As of today, October NY world sugar #11 (SBV26) is down 0.15 (-1.00%), while August London ICE white sugar #5 (SWQ26) is down 0.10 (-0.02%). This decline follows a recent surge, with London sugar reaching a 9.75-month high and NY sugar hitting a 7-week high. The decrease is attributed to falling crude oil prices, with WTI crude (CLQ26) dropping to a 4.25-month low, potentially increasing sugar production as millers shift from ethanol production.
Key factors influencing sugar prices include concerns over weak monsoon rains in India, which are currently 38% below normal and may yield the weakest monsoon in 11 years, projected to impact the second-largest sugarcane harvest globally. Additionally, Brazil’s sugar production for 2026/27 is projected to decline by 2.0% year-over-year, with 6.838 million metric tons reported, driven by increased ethanol production as millers utilize more cane for ethanol than sugar.
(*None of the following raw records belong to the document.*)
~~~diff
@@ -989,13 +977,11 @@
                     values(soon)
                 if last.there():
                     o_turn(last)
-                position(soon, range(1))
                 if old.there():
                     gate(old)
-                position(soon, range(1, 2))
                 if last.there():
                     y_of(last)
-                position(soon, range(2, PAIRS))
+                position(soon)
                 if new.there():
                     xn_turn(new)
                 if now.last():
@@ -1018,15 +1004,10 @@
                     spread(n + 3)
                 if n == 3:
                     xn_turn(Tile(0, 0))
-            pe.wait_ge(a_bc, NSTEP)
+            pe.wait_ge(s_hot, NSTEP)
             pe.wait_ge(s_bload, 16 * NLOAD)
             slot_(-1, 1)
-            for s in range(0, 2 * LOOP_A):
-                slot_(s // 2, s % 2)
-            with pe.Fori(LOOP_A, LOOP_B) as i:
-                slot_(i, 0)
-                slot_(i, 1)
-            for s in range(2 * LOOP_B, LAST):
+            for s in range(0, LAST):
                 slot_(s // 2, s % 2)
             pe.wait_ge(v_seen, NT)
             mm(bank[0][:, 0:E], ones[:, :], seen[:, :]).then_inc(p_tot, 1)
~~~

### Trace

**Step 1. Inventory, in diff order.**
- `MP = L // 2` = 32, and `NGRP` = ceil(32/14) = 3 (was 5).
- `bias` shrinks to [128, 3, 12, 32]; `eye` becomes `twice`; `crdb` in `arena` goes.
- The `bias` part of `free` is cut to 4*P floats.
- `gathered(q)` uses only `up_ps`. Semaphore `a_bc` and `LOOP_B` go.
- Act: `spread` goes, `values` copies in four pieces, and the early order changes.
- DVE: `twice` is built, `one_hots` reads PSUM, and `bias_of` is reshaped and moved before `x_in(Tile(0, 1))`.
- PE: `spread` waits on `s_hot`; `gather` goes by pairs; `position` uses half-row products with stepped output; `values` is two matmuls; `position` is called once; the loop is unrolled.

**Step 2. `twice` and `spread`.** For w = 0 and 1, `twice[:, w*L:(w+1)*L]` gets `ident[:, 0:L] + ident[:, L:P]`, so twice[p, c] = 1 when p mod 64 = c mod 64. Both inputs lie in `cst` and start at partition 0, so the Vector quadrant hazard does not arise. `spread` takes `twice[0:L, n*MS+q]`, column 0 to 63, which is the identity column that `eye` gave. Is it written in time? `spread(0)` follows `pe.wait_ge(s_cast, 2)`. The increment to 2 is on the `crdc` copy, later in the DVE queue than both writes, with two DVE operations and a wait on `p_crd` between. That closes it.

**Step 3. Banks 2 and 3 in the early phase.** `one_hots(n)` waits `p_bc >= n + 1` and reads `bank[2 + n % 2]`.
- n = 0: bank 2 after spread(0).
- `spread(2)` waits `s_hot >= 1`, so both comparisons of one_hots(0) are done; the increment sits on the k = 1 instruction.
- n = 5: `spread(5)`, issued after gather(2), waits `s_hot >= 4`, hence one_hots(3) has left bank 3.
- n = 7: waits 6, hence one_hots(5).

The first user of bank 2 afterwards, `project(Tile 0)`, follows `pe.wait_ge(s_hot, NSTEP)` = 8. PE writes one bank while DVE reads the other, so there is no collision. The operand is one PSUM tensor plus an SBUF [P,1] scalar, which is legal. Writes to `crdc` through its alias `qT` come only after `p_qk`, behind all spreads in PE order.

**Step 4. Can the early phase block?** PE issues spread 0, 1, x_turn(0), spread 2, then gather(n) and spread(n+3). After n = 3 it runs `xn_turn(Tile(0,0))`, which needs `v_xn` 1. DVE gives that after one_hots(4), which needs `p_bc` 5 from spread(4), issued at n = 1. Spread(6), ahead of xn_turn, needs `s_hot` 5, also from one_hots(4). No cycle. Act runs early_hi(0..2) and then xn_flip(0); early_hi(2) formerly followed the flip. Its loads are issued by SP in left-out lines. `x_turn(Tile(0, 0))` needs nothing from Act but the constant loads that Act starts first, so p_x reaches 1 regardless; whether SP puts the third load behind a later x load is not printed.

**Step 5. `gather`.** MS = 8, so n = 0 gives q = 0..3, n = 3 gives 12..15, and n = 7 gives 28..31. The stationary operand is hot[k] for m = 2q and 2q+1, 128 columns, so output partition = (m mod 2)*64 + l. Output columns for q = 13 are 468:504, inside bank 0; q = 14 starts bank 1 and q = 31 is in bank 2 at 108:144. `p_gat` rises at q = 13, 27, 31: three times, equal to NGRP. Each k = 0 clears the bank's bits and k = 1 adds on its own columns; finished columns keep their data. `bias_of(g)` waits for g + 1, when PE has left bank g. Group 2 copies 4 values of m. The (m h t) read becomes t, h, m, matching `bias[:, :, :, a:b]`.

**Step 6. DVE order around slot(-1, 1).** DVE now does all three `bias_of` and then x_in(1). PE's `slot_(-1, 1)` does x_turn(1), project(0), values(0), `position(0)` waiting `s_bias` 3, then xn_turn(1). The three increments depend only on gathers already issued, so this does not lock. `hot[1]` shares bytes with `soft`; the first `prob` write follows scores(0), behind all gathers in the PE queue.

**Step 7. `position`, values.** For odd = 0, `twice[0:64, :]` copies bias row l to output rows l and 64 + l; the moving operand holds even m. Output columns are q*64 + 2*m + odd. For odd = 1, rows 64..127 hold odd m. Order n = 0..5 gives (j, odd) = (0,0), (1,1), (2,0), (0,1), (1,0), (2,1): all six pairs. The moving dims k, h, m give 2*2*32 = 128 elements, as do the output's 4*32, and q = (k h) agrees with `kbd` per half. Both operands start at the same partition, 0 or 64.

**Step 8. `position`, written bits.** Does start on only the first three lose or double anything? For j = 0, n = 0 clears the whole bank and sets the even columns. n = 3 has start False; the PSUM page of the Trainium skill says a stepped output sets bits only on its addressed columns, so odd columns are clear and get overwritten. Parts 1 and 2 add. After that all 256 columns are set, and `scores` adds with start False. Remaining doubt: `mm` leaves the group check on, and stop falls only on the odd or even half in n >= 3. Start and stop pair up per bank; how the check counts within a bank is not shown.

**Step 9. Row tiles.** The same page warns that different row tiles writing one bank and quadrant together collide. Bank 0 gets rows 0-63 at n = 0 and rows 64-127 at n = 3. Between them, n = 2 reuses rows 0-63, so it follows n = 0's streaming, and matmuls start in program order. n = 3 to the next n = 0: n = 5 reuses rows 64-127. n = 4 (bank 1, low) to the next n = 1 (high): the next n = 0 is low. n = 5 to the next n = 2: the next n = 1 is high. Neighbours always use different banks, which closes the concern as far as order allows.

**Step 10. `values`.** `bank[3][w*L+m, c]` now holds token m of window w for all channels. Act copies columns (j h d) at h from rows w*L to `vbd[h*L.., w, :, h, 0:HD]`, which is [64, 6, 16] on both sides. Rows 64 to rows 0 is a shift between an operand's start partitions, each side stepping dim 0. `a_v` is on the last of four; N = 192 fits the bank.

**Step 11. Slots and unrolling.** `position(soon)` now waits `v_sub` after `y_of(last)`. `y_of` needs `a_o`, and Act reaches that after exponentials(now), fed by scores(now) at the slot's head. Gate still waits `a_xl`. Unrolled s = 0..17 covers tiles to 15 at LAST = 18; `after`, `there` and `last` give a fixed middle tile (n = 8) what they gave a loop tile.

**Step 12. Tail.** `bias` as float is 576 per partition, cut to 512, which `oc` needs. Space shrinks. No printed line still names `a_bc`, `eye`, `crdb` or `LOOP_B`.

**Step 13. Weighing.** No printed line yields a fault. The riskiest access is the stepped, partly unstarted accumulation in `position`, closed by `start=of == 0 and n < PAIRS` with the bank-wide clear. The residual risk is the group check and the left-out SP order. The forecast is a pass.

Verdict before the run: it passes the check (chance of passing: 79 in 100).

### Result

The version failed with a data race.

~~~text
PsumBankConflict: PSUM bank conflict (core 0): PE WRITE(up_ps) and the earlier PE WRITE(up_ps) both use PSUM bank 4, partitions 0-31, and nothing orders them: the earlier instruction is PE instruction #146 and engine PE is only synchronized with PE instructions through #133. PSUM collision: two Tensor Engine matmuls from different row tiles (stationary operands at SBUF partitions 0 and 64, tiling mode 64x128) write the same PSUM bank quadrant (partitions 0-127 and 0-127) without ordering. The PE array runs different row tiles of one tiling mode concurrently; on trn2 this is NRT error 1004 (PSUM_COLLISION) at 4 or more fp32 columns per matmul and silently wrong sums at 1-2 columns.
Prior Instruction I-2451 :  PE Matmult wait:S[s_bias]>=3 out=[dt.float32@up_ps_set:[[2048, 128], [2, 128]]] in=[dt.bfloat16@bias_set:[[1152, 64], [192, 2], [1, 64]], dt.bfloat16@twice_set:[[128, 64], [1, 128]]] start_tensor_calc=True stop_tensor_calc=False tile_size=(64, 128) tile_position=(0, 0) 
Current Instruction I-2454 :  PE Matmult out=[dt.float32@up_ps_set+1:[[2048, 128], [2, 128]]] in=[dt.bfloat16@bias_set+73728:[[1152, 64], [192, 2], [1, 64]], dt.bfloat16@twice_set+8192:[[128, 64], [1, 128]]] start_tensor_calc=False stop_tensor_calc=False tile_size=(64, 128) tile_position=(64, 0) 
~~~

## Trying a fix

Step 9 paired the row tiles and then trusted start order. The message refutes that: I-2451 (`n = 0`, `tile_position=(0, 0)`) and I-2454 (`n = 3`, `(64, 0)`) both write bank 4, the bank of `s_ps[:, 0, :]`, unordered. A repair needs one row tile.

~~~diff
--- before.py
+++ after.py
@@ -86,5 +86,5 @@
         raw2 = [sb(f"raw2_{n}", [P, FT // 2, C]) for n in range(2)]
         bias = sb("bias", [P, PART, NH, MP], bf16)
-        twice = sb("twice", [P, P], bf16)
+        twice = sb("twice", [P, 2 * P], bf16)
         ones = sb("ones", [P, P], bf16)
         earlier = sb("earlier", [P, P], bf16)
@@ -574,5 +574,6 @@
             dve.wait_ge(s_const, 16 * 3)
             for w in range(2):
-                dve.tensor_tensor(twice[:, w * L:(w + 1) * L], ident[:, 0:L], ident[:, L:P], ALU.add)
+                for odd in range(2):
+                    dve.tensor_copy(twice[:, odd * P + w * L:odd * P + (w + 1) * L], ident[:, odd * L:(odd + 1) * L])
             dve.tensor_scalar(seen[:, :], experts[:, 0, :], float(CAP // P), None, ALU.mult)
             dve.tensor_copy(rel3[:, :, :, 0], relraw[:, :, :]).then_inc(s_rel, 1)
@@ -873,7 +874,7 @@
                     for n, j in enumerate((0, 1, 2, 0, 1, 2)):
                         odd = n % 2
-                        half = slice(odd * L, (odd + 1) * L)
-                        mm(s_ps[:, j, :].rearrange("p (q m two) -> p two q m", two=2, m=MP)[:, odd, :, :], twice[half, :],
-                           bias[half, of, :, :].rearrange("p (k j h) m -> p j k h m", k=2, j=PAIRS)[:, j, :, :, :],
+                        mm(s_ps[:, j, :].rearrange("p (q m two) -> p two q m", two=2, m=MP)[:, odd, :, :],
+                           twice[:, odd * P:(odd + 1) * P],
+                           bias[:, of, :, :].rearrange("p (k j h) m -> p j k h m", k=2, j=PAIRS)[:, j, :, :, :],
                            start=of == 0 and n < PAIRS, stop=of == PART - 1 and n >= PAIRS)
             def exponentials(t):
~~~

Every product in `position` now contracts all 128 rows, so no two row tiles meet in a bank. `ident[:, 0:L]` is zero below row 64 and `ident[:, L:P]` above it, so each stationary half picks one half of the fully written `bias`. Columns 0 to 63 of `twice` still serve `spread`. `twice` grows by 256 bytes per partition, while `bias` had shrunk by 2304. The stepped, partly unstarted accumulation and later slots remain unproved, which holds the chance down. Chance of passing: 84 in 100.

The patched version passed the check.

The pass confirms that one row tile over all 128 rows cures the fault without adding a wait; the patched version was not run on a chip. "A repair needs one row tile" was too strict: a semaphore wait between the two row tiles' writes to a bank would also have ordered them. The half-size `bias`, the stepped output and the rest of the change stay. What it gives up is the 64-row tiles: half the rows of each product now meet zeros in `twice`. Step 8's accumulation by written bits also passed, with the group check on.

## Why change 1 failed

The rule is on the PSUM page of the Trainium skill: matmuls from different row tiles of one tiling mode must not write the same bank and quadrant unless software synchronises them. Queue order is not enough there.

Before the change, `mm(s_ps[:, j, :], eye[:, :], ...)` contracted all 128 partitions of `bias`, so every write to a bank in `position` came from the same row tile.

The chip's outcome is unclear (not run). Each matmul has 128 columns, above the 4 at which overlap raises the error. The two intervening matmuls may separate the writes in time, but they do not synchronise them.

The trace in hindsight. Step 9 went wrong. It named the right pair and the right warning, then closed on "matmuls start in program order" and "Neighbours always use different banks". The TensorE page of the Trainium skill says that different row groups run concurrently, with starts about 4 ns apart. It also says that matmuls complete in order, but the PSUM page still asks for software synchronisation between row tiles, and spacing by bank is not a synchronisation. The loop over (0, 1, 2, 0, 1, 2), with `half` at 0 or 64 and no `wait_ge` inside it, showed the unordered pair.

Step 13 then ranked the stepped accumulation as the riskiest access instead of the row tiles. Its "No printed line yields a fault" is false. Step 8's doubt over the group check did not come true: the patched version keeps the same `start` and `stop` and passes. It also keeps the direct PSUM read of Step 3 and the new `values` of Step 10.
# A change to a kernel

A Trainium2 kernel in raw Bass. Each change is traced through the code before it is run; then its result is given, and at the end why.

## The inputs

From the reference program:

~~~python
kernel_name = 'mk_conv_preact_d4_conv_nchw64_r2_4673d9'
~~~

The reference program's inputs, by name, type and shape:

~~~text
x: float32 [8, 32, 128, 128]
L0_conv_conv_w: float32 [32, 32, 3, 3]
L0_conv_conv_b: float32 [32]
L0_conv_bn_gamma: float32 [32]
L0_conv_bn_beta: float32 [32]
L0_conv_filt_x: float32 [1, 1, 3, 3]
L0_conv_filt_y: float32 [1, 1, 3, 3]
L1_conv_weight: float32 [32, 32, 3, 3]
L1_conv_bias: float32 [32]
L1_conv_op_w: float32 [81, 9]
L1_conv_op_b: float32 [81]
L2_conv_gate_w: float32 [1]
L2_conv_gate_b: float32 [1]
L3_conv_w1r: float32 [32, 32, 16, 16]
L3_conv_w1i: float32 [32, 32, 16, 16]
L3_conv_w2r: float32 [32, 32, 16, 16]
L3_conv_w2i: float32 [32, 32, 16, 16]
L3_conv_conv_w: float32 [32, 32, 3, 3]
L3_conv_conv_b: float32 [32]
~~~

The emergence of a “Super El Niño,” with a 67% probability predicted by NOAA, raises further concerns about potential disruptions in rainfall across major sugar-producing countries such as Brazil, India, and Thailand. This climate pattern threatens to reduce global sugar production, with forecasts suggesting a potential deficit of 262,000 metric tons for the 2026/27 season.